## Task details
Would you quote the material below from its first line through the line containing "L0_gnn_b1: float32 [1024]", exactly and with both ends included?

## Available data
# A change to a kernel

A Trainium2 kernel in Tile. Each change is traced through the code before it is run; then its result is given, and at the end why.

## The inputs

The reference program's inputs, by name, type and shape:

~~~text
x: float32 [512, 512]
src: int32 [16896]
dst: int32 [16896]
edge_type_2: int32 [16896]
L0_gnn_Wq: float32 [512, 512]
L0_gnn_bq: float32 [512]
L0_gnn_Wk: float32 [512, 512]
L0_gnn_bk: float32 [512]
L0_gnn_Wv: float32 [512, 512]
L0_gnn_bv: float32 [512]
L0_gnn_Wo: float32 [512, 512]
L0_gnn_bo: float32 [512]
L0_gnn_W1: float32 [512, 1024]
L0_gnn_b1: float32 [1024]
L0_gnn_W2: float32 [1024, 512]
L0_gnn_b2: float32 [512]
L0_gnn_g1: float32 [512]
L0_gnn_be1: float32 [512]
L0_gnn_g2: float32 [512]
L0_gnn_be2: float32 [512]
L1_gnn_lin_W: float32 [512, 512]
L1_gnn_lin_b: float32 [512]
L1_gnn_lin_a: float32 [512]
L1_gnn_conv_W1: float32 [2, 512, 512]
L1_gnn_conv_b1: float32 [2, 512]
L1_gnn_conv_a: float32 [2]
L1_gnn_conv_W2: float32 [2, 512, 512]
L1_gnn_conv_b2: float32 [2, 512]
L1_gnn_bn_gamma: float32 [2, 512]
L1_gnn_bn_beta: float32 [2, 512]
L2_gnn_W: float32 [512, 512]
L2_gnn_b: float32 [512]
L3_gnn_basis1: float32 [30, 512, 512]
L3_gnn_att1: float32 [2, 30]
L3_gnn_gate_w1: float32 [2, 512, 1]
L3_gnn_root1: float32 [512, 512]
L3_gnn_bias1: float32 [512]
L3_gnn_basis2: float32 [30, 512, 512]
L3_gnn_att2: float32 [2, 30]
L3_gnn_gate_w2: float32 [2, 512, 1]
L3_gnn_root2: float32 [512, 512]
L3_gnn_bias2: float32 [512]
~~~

## Result for this task
# A change to a kernel

A Trainium2 kernel in Tile. Each change is traced through the code before it is run; then its result is given, and at the end why.

## The inputs

The reference program's inputs, by name, type and shape:

~~~text
x: float32 [512, 512]
src: int32 [16896]
dst: int32 [16896]
edge_type_2: int32 [16896]
L0_gnn_Wq: float32 [512, 512]
L0_gnn_bq: float32 [512]
L0_gnn_Wk: float32 [512, 512]
L0_gnn_bk: float32 [512]
L0_gnn_Wv: float32 [512, 512]
L0_gnn_bv: float32 [512]
L0_gnn_Wo: float32 [512, 512]
L0_gnn_bo: float32 [512]
L0_gnn_W1: float32 [512, 1024]
L0_gnn_b1: float32 [1024]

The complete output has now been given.